Joey Dowdel and his sister Mary Alice spend a week in August with their Grandma every year. The two are "just kids" at the time of their first few visits, but though Grandma remains constant, their perception of her changes as they grow up.

Chapter 1: "Shotgun Cheatham's Last Night Above Ground—1929"

Joey is nine and Mary Alice is seven the first time they go to stay with Grandma Dowdel. Their parents put them on the Wabash Railroad's Blue Bird, which leaves Chicago's Dearborn Station bound for St. Louis. Somewhere in between those two points, Grandma lives in the last house of one of the many small towns lying along the tracks. Mary Alice hates the place because at Grandma's, one has to go outside to use the bathroom, and there is never anything to do.

Joey and Mary Alice often stroll "uptown," which is a short block of brick buildings—a bank, insurance agency, store, and The Coffee Pot Cafe. It is during the height of Prohibition, and though there are a few automobiles, most farmers come to town on horse-drawn wagons. Things are definitely slow in Grandma's town—until the burial of Shotgun Cheatham.

Shotgun Cheatham was "just an old reprobate who lived poor and died broke," and he might have been buried in the same obscurity in which he lived had it not been for his distinctive name. A big city newspaper notices Shotgun's obituary in a local newspaper and sends a reporter to Grandma's small town in search of a story. Rumors abound at the Coffee Pot Cafe, as townspeople welcome the hapless investigator and vie to tell all they know about the deceased; most of their tales are exaggerations. Mrs. Effie Wilcox, "a real old, humped-over lady with buck teeth," tells the most outrageous whoppers of all, until Grandma has her say.

The reporter, going door-to-door in search of more information, comes out to Grandma's house. Joey and Mary Alice are astounded when their not particularly sociable grandmother regales him with a tale about how Shotgun Cheatham was a decorated Civil War veteran who had broken the heart of Effie Wilcox in his glory days. To the further astonishment of the children, Grandma announces that, rather than allow the deceased to go to his grave unrecognized, she will host a wake for the him, right in her own front room.

At Grandma's direction, Shotgun Cheatham's body is brought to her house, where he lies shielded by a veil in an open pine coffin. The townspeople, who cannot believe that Grandma is holding open house, drop by to pay their respects. When the crowd disperses, only the reporter and Mrs. Effie Wilcox remain. They will join Grandma, Joey, and Mary Alice in keeping vigil over Shotgun Cheatham until dawn.
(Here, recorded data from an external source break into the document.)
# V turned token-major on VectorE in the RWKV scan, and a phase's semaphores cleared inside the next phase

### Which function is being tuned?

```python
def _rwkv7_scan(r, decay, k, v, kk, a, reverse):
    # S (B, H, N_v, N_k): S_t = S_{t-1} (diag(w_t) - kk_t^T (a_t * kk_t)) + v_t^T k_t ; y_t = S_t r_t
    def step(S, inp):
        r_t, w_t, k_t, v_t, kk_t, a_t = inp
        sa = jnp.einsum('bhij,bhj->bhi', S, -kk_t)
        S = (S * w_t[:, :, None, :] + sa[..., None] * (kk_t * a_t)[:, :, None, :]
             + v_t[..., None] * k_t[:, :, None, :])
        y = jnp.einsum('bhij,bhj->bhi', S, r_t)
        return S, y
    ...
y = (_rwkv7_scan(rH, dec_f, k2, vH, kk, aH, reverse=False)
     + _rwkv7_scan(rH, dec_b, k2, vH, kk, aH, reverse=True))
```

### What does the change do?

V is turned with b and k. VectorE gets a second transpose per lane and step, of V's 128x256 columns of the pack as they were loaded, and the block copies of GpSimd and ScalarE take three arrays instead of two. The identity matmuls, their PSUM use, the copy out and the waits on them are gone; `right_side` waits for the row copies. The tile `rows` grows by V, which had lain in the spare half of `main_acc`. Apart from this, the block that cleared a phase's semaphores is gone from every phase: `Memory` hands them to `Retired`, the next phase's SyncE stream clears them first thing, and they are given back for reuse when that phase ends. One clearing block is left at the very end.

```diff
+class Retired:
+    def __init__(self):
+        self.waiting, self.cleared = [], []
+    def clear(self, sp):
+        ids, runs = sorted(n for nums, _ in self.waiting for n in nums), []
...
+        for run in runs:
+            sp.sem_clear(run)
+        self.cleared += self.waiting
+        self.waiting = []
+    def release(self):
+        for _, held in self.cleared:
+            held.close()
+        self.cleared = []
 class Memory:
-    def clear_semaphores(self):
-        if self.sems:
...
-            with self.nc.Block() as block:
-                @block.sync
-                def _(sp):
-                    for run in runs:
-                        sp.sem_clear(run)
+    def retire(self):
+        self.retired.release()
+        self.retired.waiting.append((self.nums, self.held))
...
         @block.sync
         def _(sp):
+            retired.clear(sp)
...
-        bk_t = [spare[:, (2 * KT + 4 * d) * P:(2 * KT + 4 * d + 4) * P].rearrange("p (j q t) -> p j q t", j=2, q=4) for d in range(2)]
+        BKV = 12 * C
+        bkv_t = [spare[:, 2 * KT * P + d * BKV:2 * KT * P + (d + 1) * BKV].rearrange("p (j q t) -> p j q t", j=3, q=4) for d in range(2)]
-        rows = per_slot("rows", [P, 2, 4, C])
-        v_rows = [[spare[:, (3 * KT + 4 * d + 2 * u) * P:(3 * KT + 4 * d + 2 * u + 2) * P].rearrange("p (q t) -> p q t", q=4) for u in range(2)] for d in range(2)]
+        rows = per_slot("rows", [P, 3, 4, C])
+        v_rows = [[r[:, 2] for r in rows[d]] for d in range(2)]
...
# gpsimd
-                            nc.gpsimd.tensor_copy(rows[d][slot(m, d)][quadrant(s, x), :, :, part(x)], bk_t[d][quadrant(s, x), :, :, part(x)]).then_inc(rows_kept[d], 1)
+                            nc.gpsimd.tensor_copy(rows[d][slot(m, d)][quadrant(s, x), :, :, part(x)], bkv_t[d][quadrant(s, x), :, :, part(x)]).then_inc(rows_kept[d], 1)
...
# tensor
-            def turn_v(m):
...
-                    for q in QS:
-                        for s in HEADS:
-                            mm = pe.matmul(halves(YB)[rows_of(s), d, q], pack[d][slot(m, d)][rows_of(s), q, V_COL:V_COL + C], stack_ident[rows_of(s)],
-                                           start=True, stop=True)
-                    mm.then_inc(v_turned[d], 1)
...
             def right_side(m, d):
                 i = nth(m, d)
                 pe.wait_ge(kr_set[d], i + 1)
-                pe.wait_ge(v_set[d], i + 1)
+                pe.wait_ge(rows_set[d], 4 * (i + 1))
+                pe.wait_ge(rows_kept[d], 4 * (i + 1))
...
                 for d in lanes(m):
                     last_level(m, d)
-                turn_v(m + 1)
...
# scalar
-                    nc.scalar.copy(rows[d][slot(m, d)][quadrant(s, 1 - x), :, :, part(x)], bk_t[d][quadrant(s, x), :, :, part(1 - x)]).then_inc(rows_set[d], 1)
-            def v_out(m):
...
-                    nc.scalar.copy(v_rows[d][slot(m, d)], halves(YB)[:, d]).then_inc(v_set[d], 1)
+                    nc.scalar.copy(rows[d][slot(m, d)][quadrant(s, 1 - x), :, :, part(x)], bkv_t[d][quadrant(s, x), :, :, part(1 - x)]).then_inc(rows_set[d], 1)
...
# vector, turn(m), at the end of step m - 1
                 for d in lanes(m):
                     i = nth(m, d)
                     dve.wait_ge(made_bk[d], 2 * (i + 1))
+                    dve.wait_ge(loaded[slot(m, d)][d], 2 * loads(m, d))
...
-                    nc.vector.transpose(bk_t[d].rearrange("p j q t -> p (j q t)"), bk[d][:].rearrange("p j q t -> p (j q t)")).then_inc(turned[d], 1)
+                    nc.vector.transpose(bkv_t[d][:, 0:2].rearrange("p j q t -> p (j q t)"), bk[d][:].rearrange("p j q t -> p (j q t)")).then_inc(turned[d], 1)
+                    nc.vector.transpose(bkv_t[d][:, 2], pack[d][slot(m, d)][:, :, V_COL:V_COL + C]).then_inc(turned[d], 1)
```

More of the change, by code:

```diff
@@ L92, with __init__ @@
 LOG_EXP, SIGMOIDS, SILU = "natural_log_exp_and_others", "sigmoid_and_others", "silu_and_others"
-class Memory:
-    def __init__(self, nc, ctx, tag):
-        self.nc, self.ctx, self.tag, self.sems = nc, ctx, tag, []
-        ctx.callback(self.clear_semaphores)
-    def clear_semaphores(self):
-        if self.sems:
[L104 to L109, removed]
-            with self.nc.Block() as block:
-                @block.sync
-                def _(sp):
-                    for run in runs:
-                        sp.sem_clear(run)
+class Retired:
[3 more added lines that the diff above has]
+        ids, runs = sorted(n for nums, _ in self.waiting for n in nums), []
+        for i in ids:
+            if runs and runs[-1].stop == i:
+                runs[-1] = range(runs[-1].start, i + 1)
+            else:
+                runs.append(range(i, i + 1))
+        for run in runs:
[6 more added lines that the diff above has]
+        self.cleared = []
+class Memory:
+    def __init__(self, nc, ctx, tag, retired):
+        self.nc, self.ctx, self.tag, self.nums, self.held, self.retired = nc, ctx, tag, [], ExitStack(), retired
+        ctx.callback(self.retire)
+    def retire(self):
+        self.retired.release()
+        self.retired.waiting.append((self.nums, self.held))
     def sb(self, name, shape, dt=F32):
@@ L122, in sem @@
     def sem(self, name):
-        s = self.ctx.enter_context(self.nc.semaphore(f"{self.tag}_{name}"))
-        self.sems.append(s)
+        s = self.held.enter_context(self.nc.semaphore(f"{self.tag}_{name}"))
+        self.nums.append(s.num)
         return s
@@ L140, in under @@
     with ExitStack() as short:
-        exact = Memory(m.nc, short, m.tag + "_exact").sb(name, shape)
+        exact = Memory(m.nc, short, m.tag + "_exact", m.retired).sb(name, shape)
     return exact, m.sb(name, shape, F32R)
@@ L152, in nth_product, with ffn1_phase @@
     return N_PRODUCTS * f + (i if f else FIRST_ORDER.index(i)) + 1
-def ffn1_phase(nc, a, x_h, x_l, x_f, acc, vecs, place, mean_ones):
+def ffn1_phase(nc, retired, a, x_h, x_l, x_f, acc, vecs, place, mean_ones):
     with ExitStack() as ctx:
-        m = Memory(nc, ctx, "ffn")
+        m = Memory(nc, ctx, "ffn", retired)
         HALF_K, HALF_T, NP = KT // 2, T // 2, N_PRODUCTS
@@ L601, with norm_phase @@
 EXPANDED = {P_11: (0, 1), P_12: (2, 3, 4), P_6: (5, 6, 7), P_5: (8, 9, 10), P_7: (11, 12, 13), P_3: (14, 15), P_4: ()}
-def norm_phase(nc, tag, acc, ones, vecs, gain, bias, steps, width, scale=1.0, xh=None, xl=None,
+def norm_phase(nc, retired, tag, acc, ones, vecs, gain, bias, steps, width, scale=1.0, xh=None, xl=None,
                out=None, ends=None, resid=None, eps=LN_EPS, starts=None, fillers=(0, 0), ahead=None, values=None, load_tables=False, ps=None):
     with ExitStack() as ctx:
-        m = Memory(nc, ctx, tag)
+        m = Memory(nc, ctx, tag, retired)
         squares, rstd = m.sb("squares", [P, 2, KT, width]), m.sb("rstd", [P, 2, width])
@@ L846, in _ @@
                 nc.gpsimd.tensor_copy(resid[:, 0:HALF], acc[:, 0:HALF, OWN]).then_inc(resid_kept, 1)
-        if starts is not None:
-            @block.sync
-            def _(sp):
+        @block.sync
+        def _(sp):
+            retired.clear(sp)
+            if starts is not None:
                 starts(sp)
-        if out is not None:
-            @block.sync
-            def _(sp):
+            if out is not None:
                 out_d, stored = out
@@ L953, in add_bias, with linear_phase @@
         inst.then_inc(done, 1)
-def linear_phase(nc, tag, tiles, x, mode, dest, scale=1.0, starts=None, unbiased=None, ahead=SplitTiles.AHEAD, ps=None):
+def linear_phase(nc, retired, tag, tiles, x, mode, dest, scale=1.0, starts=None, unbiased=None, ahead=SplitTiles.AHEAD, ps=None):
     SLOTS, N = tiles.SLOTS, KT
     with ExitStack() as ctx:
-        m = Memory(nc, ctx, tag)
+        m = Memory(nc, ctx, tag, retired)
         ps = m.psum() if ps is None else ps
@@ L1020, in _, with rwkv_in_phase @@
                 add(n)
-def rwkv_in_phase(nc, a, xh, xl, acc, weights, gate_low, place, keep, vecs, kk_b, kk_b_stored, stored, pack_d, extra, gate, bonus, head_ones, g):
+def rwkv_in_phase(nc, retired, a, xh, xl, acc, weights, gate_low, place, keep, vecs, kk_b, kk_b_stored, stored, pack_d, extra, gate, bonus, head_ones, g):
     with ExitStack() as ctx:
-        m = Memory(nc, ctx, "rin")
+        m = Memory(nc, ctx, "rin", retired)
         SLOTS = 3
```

The five sit in silence through the long hours, and the children begin to doze. Around midnight, there is a sudden rustle and whisper, and, except for Mary Alice, who is sleeping, the mourners are startled to see the gauze hanging down over the corpse begin to twitch. Grandma leaps up from her seat and runs to fetch her twelve-gauge Winchester. When she returns, she squeezes off both barrels in the direction of the coffin, hollering:

"Whoa, Shotgun...you've had your time, boy. You don't get no more!"

The reporter leaps headfirst out the window, while Mrs. Wilcox runs out the door and into the night. Grandma stands in the smoky room and regards the coffin; though the body inside is relatively intact, the white veil is black now, and the lid has been blown clear away. With a satisfied look and her shotgun still in her hand, Grandma turns around and says nonchalantly to her grandchildren, "Time you kids was in bed." Only Joey had seen Grandma's snaggle-toothed tomcat streak out of the coffin and out the window when she had blasted her twelve-gauge; it was the cat who had creeped in and batted at the gauze, giving Grandma the chance to "[flesh] out her reputation and [give] people new reason to leave her in peace."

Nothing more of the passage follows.